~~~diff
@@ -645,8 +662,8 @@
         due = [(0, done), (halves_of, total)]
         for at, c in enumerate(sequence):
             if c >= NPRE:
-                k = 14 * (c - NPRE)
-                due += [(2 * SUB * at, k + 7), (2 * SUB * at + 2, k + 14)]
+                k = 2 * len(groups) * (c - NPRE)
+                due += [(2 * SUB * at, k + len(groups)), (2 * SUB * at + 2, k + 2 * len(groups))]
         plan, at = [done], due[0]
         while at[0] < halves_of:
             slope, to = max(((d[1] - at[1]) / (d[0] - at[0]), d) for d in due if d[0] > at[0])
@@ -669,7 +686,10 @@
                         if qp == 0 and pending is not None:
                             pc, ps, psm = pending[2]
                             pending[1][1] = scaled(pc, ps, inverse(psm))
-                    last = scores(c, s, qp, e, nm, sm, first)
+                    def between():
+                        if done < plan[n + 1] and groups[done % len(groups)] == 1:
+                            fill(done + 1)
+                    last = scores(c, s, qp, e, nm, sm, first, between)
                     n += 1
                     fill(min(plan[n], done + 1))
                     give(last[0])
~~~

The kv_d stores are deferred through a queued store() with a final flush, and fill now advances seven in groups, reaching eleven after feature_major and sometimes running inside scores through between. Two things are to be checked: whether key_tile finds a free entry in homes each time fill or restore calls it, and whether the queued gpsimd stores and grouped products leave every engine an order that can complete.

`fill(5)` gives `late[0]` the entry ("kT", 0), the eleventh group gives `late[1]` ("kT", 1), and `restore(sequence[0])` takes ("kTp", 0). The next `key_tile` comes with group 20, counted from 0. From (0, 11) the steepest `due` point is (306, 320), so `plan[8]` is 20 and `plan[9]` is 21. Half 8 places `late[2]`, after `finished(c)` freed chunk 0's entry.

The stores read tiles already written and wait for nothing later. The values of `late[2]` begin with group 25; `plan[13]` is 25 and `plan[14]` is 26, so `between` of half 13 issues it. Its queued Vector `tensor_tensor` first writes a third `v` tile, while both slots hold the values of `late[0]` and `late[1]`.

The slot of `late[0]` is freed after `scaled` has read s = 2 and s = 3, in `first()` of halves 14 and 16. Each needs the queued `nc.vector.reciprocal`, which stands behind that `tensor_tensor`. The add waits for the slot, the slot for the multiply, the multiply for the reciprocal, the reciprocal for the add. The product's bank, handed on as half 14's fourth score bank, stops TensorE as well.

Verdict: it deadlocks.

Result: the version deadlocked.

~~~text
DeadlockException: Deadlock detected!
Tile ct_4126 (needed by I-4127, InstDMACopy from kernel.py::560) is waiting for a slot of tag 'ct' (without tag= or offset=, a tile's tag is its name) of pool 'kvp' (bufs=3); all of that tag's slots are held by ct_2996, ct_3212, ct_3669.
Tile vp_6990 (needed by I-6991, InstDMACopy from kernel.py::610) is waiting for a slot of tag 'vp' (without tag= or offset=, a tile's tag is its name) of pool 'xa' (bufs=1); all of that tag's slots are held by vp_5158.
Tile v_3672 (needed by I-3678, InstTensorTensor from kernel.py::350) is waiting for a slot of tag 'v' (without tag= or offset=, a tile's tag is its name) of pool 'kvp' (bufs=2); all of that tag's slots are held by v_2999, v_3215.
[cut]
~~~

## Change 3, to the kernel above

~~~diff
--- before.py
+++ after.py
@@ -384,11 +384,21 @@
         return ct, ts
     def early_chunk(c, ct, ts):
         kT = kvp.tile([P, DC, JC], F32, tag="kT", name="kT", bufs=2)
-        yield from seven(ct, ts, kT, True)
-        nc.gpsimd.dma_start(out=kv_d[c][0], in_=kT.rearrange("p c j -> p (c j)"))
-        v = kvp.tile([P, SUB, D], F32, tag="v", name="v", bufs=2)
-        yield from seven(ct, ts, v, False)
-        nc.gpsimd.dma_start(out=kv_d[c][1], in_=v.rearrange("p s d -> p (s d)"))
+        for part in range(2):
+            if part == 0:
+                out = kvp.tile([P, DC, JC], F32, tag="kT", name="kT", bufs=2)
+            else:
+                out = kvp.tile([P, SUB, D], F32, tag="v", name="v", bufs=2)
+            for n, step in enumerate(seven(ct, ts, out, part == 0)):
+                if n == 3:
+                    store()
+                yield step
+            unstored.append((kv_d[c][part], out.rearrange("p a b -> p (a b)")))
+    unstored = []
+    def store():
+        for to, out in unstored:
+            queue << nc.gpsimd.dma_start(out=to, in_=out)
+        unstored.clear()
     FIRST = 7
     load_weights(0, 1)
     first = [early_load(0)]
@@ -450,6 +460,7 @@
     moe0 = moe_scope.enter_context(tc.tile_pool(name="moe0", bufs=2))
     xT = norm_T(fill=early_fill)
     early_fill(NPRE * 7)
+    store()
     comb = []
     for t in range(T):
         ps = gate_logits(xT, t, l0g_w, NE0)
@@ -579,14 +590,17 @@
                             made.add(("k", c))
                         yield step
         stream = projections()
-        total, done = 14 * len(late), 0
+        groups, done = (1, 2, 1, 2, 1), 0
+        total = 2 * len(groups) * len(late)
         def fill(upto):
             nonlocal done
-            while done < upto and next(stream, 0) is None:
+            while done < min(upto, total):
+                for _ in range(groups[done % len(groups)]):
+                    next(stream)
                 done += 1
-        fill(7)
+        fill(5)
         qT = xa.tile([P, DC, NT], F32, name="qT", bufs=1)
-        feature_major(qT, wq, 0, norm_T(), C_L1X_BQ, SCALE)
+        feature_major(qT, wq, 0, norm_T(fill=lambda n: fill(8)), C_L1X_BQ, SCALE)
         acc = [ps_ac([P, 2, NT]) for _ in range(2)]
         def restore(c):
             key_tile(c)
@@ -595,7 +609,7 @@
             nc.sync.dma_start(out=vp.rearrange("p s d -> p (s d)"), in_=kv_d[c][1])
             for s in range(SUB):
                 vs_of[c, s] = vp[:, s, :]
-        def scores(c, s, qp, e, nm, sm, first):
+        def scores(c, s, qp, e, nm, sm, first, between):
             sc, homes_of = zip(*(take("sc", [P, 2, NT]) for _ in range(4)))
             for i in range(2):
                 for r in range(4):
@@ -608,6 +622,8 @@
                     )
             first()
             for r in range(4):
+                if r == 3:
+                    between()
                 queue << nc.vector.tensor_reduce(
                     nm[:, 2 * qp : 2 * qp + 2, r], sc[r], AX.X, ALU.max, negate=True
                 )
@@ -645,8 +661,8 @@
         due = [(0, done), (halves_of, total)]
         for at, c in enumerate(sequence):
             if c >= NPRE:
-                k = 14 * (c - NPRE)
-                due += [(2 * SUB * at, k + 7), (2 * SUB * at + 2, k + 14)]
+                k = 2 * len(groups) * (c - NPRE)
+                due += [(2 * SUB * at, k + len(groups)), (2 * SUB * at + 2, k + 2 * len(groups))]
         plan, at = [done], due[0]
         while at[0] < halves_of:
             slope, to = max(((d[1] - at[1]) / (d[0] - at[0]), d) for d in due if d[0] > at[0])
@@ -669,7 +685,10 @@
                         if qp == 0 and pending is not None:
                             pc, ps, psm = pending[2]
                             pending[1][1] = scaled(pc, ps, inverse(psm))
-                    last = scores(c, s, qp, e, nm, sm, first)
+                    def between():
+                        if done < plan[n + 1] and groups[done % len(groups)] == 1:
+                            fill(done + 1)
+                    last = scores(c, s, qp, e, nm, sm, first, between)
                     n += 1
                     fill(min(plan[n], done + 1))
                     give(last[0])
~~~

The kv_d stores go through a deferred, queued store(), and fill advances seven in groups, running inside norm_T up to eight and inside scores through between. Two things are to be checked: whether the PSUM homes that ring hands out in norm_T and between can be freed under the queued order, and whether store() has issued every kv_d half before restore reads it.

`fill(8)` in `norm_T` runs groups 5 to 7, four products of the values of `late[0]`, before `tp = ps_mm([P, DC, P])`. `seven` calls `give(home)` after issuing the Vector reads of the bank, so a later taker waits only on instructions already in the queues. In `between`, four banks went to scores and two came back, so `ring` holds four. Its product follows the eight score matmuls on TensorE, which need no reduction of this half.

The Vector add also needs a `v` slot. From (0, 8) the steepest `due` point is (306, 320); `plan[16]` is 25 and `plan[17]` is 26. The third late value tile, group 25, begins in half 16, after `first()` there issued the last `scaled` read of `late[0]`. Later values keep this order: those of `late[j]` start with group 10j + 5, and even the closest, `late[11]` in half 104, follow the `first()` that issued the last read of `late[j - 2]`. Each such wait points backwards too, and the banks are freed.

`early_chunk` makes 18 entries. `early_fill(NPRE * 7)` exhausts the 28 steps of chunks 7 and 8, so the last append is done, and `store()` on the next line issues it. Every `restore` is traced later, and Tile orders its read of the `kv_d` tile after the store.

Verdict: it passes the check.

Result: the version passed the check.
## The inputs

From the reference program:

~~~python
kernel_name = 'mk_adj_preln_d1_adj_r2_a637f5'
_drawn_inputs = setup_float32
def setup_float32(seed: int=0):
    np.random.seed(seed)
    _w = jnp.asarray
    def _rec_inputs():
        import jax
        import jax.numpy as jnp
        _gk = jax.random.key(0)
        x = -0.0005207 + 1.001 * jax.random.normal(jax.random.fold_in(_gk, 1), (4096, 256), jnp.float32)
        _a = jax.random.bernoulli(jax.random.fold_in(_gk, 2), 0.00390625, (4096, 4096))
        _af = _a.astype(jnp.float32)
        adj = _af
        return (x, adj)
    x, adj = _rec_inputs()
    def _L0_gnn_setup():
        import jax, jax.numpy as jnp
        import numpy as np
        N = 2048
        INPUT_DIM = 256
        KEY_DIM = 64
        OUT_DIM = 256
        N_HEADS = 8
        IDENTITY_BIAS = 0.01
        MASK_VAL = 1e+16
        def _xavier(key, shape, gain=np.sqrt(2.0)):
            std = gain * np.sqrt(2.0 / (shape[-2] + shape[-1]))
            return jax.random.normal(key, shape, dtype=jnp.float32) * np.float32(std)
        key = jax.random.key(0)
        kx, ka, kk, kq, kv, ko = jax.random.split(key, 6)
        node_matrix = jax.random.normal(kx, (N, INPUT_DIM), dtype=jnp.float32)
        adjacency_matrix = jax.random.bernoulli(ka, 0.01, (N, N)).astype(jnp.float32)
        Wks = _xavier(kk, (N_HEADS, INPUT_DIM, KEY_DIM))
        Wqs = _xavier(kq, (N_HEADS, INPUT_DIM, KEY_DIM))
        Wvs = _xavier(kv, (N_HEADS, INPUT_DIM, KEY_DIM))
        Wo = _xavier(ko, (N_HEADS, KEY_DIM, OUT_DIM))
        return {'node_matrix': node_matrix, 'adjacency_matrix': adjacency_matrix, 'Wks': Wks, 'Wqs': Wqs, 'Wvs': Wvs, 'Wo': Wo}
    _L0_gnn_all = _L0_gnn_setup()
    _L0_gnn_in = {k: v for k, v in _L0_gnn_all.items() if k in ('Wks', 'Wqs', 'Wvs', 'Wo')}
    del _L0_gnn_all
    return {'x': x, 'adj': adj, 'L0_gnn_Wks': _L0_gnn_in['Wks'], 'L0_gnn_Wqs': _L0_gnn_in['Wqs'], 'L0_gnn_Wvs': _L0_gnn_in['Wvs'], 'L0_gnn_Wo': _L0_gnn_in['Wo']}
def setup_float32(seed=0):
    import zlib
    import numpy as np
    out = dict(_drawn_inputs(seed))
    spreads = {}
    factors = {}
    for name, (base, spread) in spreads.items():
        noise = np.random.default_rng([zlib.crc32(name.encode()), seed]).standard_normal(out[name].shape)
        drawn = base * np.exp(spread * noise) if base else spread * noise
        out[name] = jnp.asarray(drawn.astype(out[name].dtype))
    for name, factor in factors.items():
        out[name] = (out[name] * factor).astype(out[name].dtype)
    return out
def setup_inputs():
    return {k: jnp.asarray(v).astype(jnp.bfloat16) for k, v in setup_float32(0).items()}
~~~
....
-- About this task --
Output the lines above between the one holding "The slot of" and the one holding "DeadlockException: Deadlock detected!", inclusive, with nothing before or after them.

-- Solution to the problem --
The slot of `late[0]` is freed after `scaled` has read s = 2 and s = 3, in `first()` of halves 14 and 16. Each needs the queued `nc.vector.reciprocal`, which stands behind that `tensor_tensor`. The add waits for the slot, the slot for the multiply, the multiply for the reciprocal, the reciprocal for the add. The product's bank, handed on as half 14's fourth score bank, stops TensorE as well.

Verdict: it deadlocks.

Result: the version deadlocked.

~~~text
DeadlockException: Deadlock detected!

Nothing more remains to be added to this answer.